A team of medical researchers at UNSW have achieved a unique milestone in the fight against pancreatic cancer: led by world-leading cancer biologist Associate Professor Phoebe Phillips, the multi-disciplinary team has successfully grown a complete human tumour model in a petri dish.

Crucially, the team’s model stays intact for 12 days and offers a complete view of the tumour—an approach that has great potential for testing the effect of different drugs on the cancer, and offering personalised medicine approaches to patients down the track.

The findings are published in Scientific Reports.

UNSW Scientia Ph.D. student John Kokkinos, who was set the challenge to create such a model by A/Prof. Phillips at the outset of his Ph.D., says current tumour models are limited. John was grateful to receive a Tour de Cure Ph.D. support scholarship to complete this project.

“One of the current gold standard models for testing therapeutics is the mouse—you give them pancreatic cancer and then test different treatments, but mouse tumours do not perfectly mimic the biology of the disease in patients,” Kokkinos says.

“Our ambitious vision—and the project I’ve been focused on for three years—was to take a human pancreatic tumour and keep it alive in a dish. If we could do that, we could use it to test which chemotherapeutics a patient’s tumour may respond best to.”

Replicating the cancer ‘fortress’

The unique advantage of the team’s approach is the fact that they didn’t just grow the tumour cells, but the tumour’s surrounding area, too. That makes it very different from the usual scientific approach of using so-called organoids.

“One of the hottest topics in cancer research is organoids, which basically involves taking tumour cells from a patient, isolating them, and then allowing them to form little 3-D tumour masses,” Kokkinos says.

“And so you’re left with just the tumour cells, and you’ve got no other surrounding cells, such as immune cells, scar tissue, blood vessels—which are all really critical in promoting the aggressiveness of the tumour.

“Think of these surrounding cells as the fortress that promotes tumour growth—it can really be a key player in driving resistance to chemotherapy.

“That’s why we felt that looking at tumour cells by themselves doesn’t really represent the true clinical picture.”

To keep everything intact, the team took the surgical piece of pancreatic tumour and developed a way to keep it alive for 12 days in an incubator in the laboratory.

“So essentially, we are trying to mimic the tumour in a way that best allows us to test therapeutics,” A/Prof.

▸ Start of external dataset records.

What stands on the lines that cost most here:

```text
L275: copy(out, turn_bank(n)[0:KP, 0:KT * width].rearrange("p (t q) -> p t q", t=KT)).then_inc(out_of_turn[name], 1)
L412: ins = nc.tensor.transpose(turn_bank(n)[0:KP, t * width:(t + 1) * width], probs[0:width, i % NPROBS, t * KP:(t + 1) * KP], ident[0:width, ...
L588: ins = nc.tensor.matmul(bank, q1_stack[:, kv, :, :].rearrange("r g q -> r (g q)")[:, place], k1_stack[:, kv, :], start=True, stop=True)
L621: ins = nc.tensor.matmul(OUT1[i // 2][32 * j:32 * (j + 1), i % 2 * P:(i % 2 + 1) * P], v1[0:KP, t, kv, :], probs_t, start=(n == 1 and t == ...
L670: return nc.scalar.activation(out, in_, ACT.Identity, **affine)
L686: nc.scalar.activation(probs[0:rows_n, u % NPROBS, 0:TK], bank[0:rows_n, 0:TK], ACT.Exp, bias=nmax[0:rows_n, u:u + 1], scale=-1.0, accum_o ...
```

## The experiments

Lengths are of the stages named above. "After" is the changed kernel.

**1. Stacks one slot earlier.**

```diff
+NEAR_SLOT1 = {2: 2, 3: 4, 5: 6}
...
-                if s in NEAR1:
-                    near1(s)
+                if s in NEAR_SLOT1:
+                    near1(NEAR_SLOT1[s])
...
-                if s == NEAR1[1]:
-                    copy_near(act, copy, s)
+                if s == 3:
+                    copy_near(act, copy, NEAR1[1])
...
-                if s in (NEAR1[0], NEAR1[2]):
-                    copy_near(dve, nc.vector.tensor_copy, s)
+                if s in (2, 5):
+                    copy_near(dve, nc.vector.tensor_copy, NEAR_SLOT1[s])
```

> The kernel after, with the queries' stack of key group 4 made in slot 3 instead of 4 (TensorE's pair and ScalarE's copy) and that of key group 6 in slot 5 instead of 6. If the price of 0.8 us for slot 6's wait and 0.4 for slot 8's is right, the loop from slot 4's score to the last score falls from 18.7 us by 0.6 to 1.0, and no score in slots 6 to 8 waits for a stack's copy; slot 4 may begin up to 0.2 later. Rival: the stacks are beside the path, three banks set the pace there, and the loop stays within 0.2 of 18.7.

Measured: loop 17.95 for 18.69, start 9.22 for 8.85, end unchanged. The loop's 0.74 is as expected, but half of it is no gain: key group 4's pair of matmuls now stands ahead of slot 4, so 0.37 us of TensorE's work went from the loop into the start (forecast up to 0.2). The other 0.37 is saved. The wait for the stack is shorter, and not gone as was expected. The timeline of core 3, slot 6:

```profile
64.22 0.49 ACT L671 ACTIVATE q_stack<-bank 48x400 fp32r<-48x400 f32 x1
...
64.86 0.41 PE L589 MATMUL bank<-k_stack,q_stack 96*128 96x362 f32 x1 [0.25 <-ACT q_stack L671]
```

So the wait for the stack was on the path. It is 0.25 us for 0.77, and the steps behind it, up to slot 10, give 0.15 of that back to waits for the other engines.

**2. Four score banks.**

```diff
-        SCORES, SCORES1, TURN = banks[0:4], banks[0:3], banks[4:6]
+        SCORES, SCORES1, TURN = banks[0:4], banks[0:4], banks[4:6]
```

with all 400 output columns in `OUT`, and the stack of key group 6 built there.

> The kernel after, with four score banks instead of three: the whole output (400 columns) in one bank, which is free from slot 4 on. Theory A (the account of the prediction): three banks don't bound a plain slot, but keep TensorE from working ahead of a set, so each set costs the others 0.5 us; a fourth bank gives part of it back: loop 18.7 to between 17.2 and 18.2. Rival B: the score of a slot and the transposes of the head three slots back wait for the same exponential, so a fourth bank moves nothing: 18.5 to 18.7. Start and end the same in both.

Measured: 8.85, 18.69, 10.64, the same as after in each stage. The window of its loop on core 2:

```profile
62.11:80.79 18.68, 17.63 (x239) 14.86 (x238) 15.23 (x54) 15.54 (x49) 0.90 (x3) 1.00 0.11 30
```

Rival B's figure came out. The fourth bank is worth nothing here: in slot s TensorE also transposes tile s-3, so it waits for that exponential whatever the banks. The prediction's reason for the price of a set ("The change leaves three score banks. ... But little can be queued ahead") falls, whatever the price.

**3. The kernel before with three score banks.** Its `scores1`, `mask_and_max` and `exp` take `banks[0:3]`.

Phillips says.

“This is the first model of its kind that lasts this long—other labs have done something similar, but only for two or three days, and even then it doesn’t quite maintain the viability and the architecture of the tumours.

“We also characterized the tumour’s different cell types over time, and were able to show that these cell types don’t change. They maintain all of their characteristics in that 12-day period.”

While the team would love to be able to keep the tumour alive even longer, 12 days seems to be the current maximum.

“When we get the tumours from the patient, they are grown on a scaffold—that scaffold starts to degrade, and so we’re stuck with that time point,” A/Prof. Phillips says.

“But we want to work with our engineering colleagues to modify that scaffold to increase its life.”

Potential for personalised medicine

The end goal of developing such a model is to be able to test the effect of different drugs—both broadly and in terms of how they work on individual patients’ tumours.

“What it will allow us to do is test up to 10 different drugs simultaneously on a surgical specimen,” Kokkinos says.

“Because you get the result in a couple of weeks, you could go back and inform the clinical team about which drug is working best on a particular patient’s tumour—we hope that it’ll end up being a really rapid way to feed back into the clinical situation.”

Milestone on a long journey

Reflecting on the journey that got the team to this milestone, Kokkinos says it’s been a process of trial and error.

“It was a bit of a risk to start off with, I must say—we didn’t really know how it was going to turn out. There were a lot of failures along the way, things weren’t working out, but we kept persevering: we tried different things, we constantly went back to the drawing board.”

He remembers the first time he realized their idea might just work. “I must say the first time we actually got it right and we saw that the tumour architecture and the viability was maintained for 12 days, that was something quite extraordinary.

“And then from there, it was about characterizing the model, and looking at the individual cells that make up these mini tumours that we were growing, and then starting to test both the clinical drugs and the novel drugs, including our nanomedicine.”

Next step: more research, more patients

In the publication, the team describe in detail how their model works, and they’ve tested reproducibility across a couple of dozen patients. Now, they need funding to gather more data before this could be used as a clinical tool.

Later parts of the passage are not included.